Price threw up his hands in mute eloquence.

“What about the other recruit?” Caroline asked.

“He’s a different kettle of fish. Brilliant, oddball, and an unreconciled Communist. Krucevic wants to own
him, but our guy thinks Krucevic is poison. He cracks security systems for a living.”

“So how’d he come to us?” Caroline asked.

“He applied for an embassy job. As a security expert.”

“Fascinating,” burbled T. Hunter Price. “You just brought this crook in, I suppose, to discuss your mutually shady pursuits over a glass of Schultheiss. And in the process, you probably gave away the embassy’s fiber optics and security installations, Wally, to no less a personage than 30 April’s chief safecracker. I congratulate you, friend. I really do.”

“Horse pucky,” the station chief said. “I didn’t interview him at the embassy.” But he had flushed an angry red.

“Have you talked to him since the bombing?” Tom Shephard was rigid with interest.
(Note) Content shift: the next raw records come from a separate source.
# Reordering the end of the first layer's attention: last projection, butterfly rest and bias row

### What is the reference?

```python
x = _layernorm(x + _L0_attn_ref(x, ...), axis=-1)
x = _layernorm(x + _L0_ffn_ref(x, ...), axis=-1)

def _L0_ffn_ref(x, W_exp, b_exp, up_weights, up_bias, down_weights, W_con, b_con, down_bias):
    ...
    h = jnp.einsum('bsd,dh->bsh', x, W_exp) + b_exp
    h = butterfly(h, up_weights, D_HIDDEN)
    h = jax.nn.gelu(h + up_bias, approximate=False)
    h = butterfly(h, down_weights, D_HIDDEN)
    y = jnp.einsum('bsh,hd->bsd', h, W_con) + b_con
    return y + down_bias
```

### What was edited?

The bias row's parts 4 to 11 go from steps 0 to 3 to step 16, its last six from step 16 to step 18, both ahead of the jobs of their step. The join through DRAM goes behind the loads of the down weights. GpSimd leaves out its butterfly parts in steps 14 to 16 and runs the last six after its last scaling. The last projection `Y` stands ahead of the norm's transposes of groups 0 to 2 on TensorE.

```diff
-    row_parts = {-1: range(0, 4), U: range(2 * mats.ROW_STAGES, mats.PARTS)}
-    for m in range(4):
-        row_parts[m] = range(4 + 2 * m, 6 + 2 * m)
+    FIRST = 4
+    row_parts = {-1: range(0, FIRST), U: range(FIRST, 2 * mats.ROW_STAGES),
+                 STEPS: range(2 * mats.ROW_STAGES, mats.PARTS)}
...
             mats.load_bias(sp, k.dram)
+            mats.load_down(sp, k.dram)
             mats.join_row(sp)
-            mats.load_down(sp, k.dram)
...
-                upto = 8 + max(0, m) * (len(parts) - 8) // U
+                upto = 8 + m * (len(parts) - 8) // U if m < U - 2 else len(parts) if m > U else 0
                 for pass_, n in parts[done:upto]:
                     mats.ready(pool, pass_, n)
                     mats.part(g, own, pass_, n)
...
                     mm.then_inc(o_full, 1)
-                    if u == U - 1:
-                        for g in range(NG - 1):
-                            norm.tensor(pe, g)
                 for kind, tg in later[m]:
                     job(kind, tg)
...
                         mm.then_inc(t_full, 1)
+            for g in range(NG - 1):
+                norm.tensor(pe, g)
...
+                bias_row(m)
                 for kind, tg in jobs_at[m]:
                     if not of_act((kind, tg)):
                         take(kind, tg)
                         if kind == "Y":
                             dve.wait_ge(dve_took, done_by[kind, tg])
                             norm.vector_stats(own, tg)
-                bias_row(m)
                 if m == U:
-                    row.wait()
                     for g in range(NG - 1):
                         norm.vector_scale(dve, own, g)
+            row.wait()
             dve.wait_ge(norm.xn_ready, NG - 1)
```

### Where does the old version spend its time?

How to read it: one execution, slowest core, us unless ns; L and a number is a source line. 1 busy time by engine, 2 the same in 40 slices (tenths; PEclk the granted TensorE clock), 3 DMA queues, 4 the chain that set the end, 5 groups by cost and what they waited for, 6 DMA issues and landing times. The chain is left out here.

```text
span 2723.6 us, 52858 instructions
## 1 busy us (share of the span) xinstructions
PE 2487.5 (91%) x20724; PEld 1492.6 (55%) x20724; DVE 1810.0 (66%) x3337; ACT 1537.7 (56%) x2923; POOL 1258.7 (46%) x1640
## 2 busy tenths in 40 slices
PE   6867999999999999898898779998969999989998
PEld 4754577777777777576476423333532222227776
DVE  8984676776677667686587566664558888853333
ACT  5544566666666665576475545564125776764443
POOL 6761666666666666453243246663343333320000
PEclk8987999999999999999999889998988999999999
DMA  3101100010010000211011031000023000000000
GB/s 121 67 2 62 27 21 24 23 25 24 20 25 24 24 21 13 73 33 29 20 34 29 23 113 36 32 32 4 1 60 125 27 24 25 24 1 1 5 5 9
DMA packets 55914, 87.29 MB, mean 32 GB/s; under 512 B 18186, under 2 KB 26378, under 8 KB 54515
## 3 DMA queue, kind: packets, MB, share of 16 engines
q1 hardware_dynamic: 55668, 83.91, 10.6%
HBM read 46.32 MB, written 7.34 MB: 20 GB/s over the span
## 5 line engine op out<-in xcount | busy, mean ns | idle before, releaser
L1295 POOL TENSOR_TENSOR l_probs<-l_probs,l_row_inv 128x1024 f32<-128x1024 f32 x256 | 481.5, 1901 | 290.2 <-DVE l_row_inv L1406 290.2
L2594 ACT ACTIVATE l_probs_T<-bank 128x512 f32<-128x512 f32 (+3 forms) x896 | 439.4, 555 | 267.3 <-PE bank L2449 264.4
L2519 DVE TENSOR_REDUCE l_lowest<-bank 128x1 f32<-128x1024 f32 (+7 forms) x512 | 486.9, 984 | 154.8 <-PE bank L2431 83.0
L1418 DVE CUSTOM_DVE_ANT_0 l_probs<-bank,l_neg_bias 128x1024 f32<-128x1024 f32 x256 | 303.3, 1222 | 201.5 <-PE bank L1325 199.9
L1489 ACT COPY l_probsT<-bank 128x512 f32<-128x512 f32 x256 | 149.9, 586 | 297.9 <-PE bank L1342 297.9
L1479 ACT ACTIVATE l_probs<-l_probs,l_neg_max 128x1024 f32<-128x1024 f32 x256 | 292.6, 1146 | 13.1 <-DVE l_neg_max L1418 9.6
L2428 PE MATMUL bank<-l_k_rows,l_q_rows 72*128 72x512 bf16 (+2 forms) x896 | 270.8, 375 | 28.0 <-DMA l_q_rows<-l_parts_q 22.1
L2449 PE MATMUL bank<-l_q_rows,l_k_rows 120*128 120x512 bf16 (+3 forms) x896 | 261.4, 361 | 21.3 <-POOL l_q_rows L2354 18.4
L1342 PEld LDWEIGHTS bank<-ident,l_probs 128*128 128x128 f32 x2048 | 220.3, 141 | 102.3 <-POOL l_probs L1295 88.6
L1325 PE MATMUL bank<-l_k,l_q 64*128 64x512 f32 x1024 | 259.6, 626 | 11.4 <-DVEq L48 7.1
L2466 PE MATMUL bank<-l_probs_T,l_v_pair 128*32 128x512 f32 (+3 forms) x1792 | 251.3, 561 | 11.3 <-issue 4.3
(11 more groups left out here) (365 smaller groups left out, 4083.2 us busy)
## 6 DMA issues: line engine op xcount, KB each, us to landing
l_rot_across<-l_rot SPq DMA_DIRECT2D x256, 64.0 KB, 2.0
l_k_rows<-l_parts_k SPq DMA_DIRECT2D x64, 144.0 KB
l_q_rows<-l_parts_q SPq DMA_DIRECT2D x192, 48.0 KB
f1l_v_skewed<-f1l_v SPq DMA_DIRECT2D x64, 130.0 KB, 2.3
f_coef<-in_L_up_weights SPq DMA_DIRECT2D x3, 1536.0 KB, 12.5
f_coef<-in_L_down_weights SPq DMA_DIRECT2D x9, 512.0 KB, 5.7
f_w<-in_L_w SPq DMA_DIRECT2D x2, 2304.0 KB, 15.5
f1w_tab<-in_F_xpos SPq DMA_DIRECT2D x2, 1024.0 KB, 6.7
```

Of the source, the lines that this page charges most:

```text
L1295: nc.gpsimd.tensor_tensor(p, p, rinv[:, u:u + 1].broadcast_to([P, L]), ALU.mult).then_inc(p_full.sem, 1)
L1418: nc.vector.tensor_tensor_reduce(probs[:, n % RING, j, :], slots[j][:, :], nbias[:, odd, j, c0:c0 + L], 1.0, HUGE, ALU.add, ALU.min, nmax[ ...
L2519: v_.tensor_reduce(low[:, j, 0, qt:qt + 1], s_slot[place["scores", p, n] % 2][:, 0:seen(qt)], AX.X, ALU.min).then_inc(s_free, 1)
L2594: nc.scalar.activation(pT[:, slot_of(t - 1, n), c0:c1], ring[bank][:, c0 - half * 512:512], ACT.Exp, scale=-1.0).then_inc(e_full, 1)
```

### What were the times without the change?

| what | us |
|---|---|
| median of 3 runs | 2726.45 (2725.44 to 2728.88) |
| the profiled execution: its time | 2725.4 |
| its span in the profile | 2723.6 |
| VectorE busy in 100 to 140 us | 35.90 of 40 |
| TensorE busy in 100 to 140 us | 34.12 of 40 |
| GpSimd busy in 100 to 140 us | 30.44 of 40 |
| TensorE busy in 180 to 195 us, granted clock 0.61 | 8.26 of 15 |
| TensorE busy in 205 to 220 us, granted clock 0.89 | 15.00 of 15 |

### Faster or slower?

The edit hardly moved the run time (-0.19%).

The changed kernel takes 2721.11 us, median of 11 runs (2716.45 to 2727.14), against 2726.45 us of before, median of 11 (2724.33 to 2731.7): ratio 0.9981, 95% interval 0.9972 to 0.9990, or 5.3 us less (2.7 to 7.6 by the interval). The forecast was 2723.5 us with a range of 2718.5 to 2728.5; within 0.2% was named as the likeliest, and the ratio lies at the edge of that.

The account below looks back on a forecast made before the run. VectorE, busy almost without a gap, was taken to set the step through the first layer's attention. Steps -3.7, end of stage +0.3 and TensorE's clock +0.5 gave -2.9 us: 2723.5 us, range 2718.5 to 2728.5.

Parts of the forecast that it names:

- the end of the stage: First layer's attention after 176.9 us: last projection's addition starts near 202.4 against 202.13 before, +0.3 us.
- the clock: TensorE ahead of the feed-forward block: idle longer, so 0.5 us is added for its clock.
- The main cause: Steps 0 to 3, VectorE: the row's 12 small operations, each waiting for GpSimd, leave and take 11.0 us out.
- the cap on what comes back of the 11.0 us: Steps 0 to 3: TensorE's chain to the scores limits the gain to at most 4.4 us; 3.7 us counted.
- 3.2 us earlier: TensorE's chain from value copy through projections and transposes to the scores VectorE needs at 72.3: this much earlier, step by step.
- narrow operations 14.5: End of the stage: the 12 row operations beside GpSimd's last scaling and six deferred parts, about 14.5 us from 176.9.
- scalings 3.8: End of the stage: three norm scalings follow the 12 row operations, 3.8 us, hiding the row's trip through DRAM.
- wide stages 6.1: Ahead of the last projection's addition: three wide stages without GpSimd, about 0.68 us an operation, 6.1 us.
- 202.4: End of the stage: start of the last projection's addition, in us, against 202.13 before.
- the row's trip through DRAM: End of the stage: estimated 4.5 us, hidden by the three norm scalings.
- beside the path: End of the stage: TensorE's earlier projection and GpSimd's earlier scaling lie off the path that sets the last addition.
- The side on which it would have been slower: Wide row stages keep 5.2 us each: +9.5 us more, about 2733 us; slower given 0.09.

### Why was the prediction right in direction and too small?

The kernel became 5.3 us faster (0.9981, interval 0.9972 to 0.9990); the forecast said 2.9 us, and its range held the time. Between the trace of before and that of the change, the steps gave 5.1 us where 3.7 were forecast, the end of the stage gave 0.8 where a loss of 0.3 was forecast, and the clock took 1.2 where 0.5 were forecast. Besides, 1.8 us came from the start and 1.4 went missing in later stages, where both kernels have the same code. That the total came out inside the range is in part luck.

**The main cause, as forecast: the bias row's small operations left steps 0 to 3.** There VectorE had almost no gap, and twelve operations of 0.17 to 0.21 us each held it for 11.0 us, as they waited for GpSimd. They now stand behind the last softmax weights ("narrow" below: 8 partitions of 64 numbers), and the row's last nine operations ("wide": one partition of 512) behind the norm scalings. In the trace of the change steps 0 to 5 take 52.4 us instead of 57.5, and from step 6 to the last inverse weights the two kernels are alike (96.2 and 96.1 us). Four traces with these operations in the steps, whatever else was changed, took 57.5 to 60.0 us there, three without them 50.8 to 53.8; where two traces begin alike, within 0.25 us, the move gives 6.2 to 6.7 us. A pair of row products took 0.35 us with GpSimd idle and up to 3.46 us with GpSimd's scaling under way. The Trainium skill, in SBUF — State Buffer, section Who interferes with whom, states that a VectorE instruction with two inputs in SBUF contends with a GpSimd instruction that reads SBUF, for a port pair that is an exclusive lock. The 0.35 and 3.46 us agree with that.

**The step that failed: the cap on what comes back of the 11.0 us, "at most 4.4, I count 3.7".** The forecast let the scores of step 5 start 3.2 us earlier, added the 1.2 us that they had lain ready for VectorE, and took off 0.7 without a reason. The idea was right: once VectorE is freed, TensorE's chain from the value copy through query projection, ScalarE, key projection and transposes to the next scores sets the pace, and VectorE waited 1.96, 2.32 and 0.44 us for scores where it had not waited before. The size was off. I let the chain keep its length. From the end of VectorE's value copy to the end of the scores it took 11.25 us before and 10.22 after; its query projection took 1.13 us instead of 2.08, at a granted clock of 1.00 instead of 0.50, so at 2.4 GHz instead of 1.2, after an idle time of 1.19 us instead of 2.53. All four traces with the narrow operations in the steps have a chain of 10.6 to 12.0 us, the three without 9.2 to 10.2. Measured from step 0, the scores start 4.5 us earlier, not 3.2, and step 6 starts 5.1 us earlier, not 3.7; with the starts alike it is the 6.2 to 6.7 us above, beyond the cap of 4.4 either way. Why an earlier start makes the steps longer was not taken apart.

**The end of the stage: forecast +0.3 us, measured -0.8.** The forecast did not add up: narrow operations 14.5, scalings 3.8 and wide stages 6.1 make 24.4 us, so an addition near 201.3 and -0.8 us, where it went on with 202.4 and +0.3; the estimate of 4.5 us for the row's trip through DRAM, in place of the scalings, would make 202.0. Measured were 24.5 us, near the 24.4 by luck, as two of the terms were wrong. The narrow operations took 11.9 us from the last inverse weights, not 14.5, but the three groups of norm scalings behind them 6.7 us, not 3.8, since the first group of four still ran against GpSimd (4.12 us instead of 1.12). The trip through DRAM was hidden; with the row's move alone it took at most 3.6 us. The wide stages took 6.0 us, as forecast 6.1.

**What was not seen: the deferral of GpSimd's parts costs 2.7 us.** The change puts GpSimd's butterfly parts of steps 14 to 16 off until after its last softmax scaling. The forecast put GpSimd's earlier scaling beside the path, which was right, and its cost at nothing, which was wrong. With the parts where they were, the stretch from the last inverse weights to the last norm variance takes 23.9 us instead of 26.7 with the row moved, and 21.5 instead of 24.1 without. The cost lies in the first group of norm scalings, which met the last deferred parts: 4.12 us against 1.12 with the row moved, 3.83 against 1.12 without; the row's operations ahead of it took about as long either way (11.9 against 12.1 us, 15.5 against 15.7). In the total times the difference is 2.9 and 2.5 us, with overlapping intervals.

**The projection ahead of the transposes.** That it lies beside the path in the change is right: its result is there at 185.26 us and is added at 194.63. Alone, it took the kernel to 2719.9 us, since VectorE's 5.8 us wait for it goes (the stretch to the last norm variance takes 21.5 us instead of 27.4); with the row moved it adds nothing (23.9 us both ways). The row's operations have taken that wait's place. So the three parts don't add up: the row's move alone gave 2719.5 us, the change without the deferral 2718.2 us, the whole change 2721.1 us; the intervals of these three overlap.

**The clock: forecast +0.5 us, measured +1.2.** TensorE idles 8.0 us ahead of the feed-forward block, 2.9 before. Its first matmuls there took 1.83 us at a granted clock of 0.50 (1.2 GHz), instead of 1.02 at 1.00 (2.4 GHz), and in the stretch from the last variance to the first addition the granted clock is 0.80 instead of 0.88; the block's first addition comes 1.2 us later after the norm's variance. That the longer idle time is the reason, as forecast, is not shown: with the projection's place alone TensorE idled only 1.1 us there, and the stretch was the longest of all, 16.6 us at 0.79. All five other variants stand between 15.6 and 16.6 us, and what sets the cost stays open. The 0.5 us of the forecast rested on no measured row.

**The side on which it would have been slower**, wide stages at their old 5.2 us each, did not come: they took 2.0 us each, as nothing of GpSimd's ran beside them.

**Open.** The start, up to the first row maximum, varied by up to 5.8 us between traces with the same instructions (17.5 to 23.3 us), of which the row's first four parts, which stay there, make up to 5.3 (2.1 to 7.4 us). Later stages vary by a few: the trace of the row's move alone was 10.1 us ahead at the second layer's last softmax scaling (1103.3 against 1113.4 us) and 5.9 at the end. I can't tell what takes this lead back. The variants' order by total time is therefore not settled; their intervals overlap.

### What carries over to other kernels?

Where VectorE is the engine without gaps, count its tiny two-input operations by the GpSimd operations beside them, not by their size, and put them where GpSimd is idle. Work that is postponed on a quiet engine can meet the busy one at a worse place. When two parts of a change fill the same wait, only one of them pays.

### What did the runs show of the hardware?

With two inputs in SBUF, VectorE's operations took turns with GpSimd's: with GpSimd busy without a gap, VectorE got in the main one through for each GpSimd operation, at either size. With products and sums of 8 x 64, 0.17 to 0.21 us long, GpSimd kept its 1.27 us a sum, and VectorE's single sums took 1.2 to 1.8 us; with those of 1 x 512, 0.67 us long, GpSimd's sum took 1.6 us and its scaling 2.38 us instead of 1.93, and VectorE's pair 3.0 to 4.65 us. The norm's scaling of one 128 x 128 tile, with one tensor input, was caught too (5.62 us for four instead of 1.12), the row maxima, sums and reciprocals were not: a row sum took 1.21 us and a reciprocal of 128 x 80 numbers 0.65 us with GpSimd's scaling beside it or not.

“Last night. I didn’t tell him why we wanted Krucevic.” Wally glanced around the table. “Nobody in Berlin knows for a fact that 30 April did the Brandenburg, much less the Vice President, so I made it a fairly general query. But my guy thinks Mlan is headed for Hungary. Krucevic told him to get to Budapest and await instructions. I asked him nicely to keep us informed.”

Budapest
, Caroline thought.
I’m wasting my time here in Berlin.

“So this asset of yours is working for the terrorists.” Shephard was scowling.

“He’s not an asset. He’s a developmental.”

“Which means you’re not paying him.”

“Not formally. No.”

“But you’re considering placing him on your payroll. A borderline criminal who consorts with terrorists.”